**Data**
※

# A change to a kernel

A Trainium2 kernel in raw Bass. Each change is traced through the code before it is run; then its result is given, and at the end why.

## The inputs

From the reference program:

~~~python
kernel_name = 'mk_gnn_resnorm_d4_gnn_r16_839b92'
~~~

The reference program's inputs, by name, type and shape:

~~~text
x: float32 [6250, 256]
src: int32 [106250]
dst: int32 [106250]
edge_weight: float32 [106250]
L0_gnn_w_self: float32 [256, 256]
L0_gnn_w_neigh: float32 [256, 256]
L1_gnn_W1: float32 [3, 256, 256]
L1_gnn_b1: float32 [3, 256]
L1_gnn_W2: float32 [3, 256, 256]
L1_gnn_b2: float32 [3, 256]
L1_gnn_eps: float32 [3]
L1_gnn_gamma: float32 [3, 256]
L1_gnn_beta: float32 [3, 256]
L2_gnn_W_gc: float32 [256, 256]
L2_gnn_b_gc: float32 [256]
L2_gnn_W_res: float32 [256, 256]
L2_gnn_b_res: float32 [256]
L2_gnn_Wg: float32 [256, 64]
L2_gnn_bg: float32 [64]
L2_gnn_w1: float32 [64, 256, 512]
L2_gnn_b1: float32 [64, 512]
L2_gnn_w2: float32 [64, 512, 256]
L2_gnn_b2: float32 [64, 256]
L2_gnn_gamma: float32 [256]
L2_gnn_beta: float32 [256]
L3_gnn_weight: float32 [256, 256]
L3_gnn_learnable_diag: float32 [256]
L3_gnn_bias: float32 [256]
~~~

※

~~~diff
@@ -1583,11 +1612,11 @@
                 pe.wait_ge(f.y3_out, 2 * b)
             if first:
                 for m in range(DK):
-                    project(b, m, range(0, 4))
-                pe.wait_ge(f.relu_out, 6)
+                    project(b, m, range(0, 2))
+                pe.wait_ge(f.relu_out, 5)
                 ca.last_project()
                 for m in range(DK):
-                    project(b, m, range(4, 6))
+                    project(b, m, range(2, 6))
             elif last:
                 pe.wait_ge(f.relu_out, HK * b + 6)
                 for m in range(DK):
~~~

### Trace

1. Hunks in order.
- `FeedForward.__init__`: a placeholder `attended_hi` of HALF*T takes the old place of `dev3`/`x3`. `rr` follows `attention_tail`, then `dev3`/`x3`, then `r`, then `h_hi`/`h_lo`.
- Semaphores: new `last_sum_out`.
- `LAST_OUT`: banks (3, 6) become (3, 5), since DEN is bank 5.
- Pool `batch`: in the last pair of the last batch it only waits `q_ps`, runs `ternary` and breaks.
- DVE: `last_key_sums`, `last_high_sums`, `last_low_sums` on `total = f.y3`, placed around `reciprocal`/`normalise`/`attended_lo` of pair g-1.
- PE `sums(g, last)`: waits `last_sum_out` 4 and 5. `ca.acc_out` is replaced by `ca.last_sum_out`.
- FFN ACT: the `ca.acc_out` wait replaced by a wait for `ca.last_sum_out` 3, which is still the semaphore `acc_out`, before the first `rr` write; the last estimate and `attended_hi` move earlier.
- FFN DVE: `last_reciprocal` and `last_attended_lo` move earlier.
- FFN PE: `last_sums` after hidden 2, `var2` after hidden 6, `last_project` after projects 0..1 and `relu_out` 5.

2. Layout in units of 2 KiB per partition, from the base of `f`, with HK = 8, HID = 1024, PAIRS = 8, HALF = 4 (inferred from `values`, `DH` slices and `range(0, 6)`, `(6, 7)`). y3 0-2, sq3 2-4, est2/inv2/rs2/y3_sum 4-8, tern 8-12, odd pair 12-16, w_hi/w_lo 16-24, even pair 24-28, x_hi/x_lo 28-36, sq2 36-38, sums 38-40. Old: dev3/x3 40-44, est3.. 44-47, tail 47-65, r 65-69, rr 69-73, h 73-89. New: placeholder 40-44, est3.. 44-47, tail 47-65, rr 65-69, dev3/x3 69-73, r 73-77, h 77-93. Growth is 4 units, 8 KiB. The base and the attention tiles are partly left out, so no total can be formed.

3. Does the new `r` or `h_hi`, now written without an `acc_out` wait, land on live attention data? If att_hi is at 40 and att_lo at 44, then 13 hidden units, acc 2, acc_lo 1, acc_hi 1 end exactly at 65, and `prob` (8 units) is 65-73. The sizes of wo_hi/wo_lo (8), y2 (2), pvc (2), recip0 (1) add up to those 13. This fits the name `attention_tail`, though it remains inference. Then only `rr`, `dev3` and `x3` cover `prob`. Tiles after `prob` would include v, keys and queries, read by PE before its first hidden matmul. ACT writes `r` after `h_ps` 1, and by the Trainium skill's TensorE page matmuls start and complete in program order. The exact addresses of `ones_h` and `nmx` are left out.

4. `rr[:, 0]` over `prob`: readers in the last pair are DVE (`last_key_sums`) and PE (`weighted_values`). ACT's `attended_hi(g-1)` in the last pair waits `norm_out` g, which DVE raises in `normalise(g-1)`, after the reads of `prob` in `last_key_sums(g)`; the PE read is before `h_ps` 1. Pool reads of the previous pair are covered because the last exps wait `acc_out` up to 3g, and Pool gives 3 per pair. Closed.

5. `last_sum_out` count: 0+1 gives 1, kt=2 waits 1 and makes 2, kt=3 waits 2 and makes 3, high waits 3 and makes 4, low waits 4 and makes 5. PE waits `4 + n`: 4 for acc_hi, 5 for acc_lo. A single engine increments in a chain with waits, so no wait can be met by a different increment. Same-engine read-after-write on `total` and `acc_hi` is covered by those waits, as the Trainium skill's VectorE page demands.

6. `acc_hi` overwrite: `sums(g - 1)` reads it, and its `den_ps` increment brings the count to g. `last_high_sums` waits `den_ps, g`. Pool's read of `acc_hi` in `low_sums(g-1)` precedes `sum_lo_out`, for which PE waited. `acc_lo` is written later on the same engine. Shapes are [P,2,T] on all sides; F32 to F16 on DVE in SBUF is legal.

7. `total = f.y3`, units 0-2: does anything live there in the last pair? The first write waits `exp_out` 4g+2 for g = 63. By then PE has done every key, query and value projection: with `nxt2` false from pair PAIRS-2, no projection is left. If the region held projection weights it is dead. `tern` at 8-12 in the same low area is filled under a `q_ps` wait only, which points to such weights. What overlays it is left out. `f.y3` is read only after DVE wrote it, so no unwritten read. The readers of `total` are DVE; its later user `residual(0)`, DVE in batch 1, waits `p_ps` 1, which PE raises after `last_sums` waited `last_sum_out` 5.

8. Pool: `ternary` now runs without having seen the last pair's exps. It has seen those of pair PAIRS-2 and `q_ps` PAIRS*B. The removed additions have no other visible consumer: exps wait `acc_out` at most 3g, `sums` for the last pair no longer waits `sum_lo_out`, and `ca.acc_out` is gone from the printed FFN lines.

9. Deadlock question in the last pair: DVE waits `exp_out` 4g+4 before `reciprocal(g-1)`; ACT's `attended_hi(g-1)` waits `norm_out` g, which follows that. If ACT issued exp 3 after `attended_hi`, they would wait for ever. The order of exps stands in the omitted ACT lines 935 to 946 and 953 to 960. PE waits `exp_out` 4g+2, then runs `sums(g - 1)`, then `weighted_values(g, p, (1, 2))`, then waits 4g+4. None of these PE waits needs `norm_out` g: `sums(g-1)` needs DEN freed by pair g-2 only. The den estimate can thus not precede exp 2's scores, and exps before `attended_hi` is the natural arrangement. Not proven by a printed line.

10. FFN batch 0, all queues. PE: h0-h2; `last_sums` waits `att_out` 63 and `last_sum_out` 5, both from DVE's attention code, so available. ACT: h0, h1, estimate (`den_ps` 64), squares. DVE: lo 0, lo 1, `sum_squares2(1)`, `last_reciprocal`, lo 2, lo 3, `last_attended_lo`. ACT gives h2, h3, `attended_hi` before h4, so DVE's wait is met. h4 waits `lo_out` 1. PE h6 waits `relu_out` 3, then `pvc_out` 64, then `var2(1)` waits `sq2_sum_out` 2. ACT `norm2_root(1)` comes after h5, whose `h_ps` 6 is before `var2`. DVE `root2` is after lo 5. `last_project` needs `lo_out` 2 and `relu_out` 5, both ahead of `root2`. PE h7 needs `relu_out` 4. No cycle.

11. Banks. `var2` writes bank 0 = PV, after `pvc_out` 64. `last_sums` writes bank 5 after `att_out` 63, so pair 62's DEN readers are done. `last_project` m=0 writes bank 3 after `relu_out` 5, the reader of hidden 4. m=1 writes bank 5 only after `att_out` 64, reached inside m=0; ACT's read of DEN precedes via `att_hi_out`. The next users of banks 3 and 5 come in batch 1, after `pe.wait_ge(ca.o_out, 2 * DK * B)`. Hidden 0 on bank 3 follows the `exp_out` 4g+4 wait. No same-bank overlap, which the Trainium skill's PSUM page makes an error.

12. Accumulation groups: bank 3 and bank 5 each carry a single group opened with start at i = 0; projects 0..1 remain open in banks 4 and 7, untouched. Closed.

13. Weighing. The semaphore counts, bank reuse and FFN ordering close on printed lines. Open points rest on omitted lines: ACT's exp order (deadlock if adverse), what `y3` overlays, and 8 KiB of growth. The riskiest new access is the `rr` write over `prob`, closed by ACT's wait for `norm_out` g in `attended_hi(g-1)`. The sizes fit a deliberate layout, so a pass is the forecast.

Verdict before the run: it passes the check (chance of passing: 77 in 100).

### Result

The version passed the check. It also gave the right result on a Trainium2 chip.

※

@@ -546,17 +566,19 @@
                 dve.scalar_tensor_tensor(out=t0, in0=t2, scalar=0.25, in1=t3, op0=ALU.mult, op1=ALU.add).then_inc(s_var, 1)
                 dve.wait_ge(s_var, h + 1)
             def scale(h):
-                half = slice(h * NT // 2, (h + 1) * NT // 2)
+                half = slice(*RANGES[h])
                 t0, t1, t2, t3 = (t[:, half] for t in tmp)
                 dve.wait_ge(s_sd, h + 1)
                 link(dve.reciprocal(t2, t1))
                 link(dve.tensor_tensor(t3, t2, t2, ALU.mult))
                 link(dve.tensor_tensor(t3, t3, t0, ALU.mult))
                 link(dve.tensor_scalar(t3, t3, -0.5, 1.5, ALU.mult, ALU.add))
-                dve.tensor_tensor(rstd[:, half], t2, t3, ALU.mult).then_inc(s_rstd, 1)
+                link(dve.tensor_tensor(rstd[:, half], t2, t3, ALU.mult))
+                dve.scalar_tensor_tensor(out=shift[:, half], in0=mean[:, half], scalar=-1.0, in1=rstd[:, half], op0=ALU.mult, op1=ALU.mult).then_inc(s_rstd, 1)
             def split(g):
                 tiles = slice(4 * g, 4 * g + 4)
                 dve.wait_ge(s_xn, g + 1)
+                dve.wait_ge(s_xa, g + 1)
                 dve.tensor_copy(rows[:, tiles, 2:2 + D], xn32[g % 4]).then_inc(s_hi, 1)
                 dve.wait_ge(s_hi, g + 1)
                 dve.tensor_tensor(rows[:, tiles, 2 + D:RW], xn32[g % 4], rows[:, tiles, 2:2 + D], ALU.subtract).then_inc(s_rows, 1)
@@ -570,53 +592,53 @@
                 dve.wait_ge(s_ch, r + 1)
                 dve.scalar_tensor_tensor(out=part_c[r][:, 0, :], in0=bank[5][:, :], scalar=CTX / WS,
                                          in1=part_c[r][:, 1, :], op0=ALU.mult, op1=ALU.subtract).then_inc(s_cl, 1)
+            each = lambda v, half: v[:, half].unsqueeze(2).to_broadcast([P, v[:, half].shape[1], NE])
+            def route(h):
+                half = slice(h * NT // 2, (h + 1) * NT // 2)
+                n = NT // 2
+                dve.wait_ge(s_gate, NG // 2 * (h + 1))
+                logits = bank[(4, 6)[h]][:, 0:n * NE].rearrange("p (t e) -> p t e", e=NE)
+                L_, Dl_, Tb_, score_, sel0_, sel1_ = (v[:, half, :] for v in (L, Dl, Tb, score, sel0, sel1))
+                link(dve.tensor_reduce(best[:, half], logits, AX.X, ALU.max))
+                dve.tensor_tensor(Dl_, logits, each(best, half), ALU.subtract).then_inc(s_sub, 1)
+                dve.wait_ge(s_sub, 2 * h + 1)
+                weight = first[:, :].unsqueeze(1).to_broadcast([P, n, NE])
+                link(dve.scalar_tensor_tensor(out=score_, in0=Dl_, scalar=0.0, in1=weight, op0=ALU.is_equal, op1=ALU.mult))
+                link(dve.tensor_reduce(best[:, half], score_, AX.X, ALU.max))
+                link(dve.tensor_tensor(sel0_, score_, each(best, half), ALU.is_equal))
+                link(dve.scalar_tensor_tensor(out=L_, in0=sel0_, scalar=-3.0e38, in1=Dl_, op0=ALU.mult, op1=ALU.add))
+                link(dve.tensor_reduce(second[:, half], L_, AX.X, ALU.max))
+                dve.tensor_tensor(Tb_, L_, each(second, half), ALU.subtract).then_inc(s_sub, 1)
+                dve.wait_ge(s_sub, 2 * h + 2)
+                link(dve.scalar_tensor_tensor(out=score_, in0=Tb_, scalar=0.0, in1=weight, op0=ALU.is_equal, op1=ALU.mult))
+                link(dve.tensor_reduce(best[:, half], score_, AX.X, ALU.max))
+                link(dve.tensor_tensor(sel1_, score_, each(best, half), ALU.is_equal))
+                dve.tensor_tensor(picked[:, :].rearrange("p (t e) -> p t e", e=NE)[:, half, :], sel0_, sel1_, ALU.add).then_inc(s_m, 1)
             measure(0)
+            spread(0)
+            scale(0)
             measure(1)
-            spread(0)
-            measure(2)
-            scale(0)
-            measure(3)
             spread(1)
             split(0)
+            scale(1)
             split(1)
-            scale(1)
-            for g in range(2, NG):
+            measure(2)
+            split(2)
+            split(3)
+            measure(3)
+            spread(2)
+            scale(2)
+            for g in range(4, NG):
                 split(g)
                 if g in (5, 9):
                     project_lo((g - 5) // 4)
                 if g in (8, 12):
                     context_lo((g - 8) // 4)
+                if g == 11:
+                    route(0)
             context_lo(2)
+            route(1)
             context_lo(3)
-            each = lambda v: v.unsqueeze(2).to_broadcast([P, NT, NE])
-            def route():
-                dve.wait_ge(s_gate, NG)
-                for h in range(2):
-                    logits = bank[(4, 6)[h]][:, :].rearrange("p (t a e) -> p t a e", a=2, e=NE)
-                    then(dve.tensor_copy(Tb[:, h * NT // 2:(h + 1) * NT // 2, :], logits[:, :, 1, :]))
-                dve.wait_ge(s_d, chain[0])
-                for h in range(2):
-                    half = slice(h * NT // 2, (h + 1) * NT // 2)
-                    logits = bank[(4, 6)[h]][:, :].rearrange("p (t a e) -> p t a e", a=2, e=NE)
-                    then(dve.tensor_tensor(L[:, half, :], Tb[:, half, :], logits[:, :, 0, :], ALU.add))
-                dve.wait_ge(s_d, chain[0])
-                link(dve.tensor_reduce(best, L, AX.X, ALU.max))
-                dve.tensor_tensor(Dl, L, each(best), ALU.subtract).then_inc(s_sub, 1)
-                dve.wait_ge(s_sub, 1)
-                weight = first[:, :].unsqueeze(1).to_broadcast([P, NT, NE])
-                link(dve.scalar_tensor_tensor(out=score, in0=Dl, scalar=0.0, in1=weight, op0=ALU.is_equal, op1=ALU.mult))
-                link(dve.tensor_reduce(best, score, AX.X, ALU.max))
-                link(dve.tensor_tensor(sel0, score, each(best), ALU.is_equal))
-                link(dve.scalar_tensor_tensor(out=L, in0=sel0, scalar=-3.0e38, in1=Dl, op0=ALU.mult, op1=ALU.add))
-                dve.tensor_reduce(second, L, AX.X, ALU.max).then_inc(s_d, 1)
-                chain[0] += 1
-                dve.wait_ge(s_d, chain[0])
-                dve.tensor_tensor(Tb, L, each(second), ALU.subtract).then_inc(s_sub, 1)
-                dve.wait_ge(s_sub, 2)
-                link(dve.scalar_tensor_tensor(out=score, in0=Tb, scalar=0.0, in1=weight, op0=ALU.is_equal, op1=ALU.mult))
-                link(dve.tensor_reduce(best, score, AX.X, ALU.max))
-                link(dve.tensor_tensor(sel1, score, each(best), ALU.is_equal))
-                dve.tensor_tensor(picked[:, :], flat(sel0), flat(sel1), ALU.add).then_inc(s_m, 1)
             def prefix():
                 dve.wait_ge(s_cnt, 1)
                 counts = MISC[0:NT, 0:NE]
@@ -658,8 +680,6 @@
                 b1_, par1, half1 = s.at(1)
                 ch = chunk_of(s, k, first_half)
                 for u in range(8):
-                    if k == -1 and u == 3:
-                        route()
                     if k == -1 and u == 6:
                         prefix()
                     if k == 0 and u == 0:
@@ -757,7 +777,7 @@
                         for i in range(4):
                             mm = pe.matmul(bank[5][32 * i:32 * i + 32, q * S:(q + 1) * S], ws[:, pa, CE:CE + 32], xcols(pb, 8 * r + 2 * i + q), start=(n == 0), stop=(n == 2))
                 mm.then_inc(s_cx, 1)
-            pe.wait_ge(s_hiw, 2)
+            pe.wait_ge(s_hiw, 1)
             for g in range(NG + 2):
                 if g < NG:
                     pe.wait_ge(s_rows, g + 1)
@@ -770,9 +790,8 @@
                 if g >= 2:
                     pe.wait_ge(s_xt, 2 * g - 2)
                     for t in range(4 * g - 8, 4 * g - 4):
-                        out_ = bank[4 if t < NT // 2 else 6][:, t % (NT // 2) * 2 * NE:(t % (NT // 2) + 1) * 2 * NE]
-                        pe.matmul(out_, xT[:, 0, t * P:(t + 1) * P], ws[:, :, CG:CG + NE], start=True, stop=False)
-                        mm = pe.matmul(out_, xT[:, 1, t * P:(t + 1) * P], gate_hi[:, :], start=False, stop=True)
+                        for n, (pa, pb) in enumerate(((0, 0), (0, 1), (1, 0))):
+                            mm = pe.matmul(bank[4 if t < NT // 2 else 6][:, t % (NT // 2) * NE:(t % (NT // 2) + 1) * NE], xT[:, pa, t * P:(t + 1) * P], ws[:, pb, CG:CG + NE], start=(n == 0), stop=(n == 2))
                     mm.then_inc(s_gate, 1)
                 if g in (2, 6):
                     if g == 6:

※

Your answer should be all lines from the data that contain "ternary".

**Task answer**
- Pool `batch`: in the last pair of the last batch it only waits `q_ps`, runs `ternary` and breaks.
8. Pool: `ternary` now runs without having seen the last pair's exps. It has seen those of pair PAIRS-2 and `q_ps` PAIRS*B. The removed additions have no other visible consumer: exps wait `acc_out` at most 3g, `sums` for the last pair no longer waits `sum_lo_out`, and `ca.acc_out` is gone from the printed FFN lines.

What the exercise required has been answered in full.